Вместо того, чтобы позвонить Сметанниковой, я позвонил Прониной…

Внизу меня встретила вахта и белобрысый парень чудаковатого вида за стеклянной перегородкой. Большое объявление возвещало:

"Действует пропускной режим. Предъявляйте документы, удостоверяющие личность, охране".

— Здравствуйте.

— Здравствуйте, — ответил парень.

— Я по вопросу трудоустройства.

— Чьего трудоустройства?

— Своего.

— В качестве кого?

— Преподавателя.

Наше общение становилось все более нелепым.

— Я к Наталье Альбертовне Прониной, — попытался объясниться я.

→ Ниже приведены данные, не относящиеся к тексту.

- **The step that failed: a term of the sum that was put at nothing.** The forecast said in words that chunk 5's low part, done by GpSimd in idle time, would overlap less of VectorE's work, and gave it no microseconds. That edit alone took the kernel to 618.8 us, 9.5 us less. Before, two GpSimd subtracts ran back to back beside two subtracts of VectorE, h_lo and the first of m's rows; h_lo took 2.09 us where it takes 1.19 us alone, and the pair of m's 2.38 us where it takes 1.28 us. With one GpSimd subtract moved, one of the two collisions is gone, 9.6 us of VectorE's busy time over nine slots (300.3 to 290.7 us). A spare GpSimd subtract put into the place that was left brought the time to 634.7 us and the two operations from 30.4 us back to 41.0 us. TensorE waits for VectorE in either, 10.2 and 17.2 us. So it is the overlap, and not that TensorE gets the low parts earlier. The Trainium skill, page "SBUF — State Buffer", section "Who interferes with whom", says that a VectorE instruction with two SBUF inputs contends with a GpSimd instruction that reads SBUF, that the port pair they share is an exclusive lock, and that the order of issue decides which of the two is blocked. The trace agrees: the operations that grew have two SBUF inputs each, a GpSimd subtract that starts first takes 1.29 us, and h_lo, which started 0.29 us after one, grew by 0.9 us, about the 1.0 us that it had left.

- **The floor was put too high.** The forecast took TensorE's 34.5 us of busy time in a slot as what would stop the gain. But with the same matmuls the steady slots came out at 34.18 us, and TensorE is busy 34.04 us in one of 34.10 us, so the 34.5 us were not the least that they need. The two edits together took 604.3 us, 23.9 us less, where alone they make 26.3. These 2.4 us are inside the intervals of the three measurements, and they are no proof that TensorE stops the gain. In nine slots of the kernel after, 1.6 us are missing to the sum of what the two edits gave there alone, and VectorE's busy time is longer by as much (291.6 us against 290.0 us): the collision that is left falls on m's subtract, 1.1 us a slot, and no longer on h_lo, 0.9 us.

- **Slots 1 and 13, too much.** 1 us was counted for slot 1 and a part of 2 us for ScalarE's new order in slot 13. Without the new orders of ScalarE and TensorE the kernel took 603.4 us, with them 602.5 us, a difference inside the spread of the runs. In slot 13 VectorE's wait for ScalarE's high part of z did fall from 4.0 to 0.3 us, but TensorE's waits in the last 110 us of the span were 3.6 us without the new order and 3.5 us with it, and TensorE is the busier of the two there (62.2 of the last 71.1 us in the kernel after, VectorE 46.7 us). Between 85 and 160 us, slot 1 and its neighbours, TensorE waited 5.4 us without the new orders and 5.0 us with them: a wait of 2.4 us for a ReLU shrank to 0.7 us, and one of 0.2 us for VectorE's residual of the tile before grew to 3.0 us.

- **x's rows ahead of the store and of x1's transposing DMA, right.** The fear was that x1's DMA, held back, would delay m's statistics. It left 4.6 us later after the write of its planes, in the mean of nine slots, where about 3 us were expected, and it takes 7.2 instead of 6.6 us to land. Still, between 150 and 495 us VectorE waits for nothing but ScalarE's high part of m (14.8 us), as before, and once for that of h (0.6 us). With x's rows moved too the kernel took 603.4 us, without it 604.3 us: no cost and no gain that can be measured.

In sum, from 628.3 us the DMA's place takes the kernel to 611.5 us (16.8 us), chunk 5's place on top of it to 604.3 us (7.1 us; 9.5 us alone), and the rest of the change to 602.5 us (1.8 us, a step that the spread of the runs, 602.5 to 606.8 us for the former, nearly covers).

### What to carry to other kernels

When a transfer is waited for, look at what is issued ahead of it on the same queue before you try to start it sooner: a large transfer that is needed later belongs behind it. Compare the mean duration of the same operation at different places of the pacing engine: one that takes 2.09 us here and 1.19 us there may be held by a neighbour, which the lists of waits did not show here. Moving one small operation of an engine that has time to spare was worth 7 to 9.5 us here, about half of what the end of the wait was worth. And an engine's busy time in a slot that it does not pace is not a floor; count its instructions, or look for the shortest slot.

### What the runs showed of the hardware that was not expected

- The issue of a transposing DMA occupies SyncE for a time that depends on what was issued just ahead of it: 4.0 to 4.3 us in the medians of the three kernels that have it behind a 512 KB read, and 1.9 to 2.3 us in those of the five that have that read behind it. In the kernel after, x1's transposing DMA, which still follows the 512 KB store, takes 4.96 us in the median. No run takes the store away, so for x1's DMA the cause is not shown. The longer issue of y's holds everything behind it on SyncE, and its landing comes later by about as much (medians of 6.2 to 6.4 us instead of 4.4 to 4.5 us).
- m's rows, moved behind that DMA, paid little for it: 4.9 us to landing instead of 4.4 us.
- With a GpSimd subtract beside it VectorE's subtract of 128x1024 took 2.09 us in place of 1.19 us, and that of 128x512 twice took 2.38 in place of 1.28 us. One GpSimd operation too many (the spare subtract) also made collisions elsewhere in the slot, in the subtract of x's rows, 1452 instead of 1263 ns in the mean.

— А. Оставляйте паспорт и проходите.

— А вы не подскажете, куда именно?

— Прямо по коридору. Потом на второй этаж.

— Налево или направо?

— Все равно.

Я кивнул и пошел прямо.

Обстановка впечатляла. Обилие цветов, зеркал, новый линолеум на полу. Запахи учебного заведения, пробуждающие щемящую тоску. Я перенесся и в студенческие, и в школьные годы. Запахи свежей краски, типичные неуловимые запахи общественных мест, бередили память. Я вспомнил, что когда-то прочитал о соседстве в мозге центров эмоциональной памяти и памяти о запахах. Именно поэтому запахи вызывают у человека такое обилие эмоций.

Я дошел до лестниц и повернул направо. Когда я поднялся на второй этаж, я понял, почему охранник удивился, — лестницы опоясывали этажи с двух сторон.

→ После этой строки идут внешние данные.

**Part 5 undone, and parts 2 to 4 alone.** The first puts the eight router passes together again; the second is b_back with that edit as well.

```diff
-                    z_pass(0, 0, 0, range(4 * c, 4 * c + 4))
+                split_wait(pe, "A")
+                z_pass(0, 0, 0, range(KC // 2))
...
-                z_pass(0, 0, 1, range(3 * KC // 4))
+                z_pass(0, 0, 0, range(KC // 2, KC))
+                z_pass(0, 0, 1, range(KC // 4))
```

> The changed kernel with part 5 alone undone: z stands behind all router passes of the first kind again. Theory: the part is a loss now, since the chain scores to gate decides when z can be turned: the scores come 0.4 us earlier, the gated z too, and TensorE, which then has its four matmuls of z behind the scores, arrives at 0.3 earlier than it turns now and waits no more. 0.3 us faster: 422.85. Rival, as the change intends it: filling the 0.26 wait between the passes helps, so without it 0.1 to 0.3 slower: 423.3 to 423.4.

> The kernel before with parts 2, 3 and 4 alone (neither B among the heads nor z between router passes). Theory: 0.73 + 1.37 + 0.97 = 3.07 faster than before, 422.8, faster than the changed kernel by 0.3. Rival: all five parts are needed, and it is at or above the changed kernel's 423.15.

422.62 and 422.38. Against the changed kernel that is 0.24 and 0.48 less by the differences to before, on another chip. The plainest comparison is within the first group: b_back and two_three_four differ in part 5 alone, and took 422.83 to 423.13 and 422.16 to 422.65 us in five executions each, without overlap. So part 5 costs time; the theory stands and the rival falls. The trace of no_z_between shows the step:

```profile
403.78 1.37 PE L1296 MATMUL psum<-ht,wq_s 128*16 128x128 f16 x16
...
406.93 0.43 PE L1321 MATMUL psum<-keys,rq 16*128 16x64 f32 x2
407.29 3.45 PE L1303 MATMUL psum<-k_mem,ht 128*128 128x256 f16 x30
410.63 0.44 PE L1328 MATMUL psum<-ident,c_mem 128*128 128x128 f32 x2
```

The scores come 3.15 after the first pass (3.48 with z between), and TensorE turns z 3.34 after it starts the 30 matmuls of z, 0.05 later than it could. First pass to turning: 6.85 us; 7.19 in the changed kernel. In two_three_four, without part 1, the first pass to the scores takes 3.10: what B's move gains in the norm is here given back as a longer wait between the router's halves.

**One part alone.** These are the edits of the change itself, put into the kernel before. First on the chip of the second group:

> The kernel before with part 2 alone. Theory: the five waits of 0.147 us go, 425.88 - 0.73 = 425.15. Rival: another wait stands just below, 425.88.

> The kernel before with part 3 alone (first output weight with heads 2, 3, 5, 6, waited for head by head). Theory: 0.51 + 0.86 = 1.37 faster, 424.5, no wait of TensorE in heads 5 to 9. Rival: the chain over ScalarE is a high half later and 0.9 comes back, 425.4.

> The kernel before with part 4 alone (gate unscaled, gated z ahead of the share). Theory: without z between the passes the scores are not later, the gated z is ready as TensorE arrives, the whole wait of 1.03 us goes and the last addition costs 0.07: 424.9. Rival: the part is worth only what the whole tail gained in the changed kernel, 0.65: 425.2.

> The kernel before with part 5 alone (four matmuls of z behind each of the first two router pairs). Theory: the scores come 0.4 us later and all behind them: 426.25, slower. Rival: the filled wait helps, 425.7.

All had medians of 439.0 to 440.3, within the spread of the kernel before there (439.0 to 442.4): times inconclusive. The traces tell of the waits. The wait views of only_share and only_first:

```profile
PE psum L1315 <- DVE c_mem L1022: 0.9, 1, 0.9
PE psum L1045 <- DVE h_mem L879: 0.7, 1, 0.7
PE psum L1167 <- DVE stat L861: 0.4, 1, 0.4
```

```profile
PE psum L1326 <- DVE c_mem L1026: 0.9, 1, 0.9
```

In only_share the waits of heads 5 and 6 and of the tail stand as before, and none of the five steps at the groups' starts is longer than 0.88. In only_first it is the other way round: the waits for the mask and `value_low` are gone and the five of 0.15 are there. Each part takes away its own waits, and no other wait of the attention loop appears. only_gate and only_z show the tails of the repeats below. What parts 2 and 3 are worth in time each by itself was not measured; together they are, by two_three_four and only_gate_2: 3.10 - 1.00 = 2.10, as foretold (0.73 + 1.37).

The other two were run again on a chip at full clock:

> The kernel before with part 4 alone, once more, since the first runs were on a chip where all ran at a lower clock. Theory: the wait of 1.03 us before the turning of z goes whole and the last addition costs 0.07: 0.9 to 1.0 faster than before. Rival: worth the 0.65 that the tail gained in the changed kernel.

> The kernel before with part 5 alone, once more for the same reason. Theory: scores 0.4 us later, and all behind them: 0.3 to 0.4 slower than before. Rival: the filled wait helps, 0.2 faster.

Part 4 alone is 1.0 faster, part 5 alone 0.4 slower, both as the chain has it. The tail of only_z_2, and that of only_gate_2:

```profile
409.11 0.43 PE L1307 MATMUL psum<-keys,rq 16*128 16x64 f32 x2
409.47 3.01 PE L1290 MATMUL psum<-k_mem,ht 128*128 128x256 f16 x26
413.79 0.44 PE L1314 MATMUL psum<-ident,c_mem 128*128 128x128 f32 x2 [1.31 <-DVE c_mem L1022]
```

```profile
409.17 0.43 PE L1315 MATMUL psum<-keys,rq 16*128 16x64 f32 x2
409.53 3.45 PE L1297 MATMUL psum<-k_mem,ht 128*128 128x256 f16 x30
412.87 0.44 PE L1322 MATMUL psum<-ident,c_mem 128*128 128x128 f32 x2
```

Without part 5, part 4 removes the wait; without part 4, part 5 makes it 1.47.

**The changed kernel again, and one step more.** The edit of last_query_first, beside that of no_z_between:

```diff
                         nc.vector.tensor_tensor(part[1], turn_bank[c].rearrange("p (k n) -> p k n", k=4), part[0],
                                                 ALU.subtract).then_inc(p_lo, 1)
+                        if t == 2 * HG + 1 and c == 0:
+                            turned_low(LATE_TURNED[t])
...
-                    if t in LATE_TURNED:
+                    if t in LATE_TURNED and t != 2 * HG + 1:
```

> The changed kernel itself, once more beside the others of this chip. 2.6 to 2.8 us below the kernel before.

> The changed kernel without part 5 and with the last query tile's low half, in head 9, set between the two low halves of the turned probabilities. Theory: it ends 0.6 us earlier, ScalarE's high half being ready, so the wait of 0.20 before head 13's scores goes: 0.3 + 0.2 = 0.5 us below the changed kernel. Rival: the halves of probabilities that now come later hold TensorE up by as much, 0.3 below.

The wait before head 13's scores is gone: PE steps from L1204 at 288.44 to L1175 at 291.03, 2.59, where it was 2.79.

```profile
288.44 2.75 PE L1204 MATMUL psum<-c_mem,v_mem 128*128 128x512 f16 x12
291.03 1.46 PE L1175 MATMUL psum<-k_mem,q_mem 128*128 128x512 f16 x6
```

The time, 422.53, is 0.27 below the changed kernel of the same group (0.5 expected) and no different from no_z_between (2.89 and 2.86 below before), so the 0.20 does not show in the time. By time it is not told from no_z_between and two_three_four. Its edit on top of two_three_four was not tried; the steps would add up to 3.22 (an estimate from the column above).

Я подошел к первому попавшемуся кабинету, заглянул в него и спросил у первой попавшейся женщины, как найти Пронину.

Она не просто объяснила, а вышла и предложила идти следом.

Мы прошли какими-то зигзагообразными переходами и очутились перед дверью с надписью: "Директор. Часы приема по личным вопросам: 14:00–15:30".

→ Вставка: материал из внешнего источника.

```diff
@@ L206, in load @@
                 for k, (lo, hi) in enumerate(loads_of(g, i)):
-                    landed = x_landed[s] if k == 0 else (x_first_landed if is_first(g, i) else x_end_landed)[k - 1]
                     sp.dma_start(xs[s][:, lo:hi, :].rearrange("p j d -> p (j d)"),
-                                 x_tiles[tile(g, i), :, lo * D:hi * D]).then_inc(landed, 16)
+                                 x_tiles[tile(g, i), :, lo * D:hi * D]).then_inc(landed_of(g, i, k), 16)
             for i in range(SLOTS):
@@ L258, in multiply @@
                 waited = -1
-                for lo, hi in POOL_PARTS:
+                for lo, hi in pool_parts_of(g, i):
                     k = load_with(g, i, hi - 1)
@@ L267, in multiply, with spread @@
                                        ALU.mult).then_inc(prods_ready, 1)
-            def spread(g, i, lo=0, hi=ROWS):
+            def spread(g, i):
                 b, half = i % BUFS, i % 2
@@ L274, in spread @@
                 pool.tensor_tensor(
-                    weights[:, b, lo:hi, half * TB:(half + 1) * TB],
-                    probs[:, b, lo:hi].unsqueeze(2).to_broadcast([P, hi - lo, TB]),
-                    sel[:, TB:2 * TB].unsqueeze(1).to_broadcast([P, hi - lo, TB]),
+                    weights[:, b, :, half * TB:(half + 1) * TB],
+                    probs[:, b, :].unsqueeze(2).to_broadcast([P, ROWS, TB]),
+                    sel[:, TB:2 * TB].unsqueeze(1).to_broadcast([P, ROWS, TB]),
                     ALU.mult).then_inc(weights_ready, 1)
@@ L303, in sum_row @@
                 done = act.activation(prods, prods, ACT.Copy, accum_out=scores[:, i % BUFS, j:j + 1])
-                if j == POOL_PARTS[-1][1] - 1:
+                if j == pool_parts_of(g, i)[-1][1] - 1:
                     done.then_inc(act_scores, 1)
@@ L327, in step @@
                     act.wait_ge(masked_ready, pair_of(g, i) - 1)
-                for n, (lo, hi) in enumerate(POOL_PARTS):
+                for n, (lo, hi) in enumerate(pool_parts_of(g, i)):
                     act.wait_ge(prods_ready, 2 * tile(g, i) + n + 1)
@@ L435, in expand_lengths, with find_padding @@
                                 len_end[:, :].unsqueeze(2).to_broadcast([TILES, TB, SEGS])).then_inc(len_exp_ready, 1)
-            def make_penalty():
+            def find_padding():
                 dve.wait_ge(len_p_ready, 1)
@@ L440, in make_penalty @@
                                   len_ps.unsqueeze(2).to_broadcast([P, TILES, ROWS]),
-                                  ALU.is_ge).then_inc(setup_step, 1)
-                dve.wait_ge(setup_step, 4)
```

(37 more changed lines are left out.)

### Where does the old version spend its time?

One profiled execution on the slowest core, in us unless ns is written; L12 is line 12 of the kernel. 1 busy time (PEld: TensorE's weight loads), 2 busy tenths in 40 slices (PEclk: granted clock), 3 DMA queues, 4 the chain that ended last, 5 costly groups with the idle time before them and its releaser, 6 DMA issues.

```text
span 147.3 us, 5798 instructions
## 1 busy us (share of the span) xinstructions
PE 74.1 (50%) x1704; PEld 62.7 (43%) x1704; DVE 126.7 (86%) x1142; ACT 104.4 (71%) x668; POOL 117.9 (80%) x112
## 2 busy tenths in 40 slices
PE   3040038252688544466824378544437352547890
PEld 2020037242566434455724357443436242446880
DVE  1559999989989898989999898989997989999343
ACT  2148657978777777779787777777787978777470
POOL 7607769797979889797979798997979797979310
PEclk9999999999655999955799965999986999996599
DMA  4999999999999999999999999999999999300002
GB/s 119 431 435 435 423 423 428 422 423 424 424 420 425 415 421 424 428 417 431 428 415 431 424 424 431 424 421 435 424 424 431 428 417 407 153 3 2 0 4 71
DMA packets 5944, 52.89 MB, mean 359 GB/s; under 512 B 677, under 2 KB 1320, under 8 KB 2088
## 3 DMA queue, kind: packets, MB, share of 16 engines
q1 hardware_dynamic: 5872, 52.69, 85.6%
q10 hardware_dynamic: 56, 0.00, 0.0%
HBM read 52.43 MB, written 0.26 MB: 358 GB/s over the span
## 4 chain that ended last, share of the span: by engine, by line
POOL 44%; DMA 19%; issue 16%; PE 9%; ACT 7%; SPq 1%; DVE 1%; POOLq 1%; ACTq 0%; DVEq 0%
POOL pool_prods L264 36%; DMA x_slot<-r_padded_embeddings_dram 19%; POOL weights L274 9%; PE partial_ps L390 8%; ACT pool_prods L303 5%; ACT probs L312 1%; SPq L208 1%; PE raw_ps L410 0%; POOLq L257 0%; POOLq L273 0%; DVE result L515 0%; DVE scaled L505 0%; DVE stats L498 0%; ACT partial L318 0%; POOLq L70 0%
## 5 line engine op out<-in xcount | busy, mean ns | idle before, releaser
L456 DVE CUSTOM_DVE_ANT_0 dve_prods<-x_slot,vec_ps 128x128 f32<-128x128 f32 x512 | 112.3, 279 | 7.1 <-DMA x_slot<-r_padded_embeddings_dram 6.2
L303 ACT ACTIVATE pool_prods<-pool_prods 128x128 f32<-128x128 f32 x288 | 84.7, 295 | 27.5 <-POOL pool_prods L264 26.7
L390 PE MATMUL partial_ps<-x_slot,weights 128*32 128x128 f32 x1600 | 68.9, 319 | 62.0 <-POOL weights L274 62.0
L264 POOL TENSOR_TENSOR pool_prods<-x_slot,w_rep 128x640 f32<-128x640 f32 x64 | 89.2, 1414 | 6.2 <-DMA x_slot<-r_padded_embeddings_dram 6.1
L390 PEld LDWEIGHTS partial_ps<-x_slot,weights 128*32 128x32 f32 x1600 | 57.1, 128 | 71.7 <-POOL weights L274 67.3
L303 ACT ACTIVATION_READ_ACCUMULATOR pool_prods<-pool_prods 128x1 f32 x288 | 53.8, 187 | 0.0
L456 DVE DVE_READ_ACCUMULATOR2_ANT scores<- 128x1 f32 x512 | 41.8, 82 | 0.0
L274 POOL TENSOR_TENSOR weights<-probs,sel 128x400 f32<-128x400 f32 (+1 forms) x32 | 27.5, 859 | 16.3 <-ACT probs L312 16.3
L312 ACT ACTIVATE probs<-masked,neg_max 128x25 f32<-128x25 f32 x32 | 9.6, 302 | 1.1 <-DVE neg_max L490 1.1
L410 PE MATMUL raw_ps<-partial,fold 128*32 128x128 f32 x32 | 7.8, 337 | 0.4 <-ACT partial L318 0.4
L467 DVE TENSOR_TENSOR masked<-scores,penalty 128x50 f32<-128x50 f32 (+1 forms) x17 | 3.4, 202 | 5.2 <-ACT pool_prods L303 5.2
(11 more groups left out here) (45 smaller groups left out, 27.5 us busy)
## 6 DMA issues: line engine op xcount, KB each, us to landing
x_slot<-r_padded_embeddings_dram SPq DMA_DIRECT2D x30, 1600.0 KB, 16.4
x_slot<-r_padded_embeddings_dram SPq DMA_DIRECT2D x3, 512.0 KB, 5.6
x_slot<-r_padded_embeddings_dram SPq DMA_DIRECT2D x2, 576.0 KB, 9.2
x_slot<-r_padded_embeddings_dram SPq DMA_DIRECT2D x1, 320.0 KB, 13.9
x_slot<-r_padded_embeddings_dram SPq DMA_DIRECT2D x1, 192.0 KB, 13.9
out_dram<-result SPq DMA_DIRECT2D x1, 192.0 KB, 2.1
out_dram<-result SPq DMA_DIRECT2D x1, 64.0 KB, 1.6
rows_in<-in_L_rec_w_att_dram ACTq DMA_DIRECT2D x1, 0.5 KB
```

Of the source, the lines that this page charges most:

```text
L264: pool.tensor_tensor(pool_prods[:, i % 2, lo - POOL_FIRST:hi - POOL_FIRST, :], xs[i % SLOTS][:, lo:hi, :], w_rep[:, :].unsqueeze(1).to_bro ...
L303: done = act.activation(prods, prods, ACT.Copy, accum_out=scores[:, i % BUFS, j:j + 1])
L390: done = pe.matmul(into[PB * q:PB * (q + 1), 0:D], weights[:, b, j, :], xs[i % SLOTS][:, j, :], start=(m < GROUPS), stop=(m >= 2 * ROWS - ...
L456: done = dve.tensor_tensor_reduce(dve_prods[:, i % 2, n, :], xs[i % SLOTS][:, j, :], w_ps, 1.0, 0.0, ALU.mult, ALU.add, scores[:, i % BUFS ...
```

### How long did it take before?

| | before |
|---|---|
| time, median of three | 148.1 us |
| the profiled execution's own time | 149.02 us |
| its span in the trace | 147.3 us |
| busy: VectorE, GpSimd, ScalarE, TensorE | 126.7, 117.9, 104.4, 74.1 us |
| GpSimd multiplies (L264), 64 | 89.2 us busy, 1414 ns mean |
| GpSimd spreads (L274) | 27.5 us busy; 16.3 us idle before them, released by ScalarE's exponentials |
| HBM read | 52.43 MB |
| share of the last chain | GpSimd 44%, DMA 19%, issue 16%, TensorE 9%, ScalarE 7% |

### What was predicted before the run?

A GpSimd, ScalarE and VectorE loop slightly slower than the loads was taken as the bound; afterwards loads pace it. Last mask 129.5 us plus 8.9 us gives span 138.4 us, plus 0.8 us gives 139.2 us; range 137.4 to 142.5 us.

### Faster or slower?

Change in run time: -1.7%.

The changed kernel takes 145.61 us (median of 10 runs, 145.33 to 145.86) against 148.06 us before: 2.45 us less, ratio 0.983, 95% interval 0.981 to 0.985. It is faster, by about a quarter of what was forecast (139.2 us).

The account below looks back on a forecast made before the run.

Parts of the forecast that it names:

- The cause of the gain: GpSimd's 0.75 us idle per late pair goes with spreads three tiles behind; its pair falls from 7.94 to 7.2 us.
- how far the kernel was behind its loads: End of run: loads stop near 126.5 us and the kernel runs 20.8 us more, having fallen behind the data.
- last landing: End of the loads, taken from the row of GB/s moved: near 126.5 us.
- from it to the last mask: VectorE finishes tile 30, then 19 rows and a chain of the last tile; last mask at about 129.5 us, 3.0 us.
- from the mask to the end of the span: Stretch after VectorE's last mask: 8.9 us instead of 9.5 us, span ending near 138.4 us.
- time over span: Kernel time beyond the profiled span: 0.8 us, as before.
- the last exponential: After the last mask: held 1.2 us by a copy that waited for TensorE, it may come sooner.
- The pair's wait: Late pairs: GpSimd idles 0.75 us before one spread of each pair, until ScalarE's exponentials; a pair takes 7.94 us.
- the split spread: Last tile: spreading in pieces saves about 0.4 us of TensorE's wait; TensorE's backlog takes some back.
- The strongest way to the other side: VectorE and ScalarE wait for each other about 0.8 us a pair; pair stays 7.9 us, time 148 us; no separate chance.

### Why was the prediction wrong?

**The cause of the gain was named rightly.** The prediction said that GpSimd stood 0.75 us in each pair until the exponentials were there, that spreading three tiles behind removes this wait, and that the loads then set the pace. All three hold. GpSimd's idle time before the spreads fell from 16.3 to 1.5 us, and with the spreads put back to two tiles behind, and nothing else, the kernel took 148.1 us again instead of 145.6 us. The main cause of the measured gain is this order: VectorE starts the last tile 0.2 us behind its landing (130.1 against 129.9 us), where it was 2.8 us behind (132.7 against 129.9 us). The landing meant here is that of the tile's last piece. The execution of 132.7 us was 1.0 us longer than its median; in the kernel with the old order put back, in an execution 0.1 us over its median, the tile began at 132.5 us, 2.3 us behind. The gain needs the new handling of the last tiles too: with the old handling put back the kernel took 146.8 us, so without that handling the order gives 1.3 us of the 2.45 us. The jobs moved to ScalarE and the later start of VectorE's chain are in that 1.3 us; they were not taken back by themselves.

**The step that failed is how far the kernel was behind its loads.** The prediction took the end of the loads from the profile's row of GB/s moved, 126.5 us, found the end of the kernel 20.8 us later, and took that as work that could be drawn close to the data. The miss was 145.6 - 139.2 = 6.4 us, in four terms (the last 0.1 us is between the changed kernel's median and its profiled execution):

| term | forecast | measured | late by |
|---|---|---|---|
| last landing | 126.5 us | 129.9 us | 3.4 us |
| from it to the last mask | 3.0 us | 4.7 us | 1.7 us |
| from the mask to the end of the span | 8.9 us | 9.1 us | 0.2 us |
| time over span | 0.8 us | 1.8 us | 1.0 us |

Кабинет представлял небольшую комнату с крашеными стенами (цвета морской волны), небольшим столом с включенным компьютером, и несколькими небольшими застекленными офисными шкафами.

За столом сидела женщина, удивительно похожая на покойную тетю Таню. Даже волосы, даже комплекция. Она, действительно оказалась полной, добродушной и смешливой. Волосы были такими же белыми, как у тети.

— Что вы хотели?

— Здравствуйте.

— Здравствуйте.

— Моя фамилия Самов. Я звонил сегодня утром. По поводу работы… преподавателем.

— Ах, да.

Она посмотрела в листок.

— Родион Романович?

Я кивнул.

— Какие предметы вы можете вести?

— Основные предметы — русский язык, литература…

— Литературы в колледже нет.

— … культурология, мировая художественная культура, логика.

— Логика? Логика у нас, кажется, была…

— По ее интонации я понял, что преподаватель логики уже есть. Значит, мечта моя несбыточна. Но я пришел бы сюда и на другие предметы. Создавалось впечатление (и из разговора с Машей, и из разговора с мамой, и из собственных теперешних наблюдений), что колледж — заведение более серьезное, нежели школа.

— Покажите диплом.

Она внимательно почитала названия предметов, точнее посмотрела на оценки.

— Вы, наверное, можете вести предметы, которые у вас оценены во вкладыше? — поинтересовалась она.

— Да, любой из них, — нагло заявил я.

— У нас ушла в декретный отпуск преподаватель психологии. Вы сможете занять ее место?

— Да, смогу.

Чем больше длилась беседа, тем яснее становилось, что меня не возьмут. А чем мне это становилось ясней, тем понятнее было, что в школе я больше работать не буду. Я скоро окажусь в той же ситуации, что и по приходу из армии. Все вернется на порочные круги, как и всегда.

— Пойдемте со мной. Вам следует поговорить с директором.

Она подошла к торцевой стене комнаты и постучала. Оказалось, там дверь.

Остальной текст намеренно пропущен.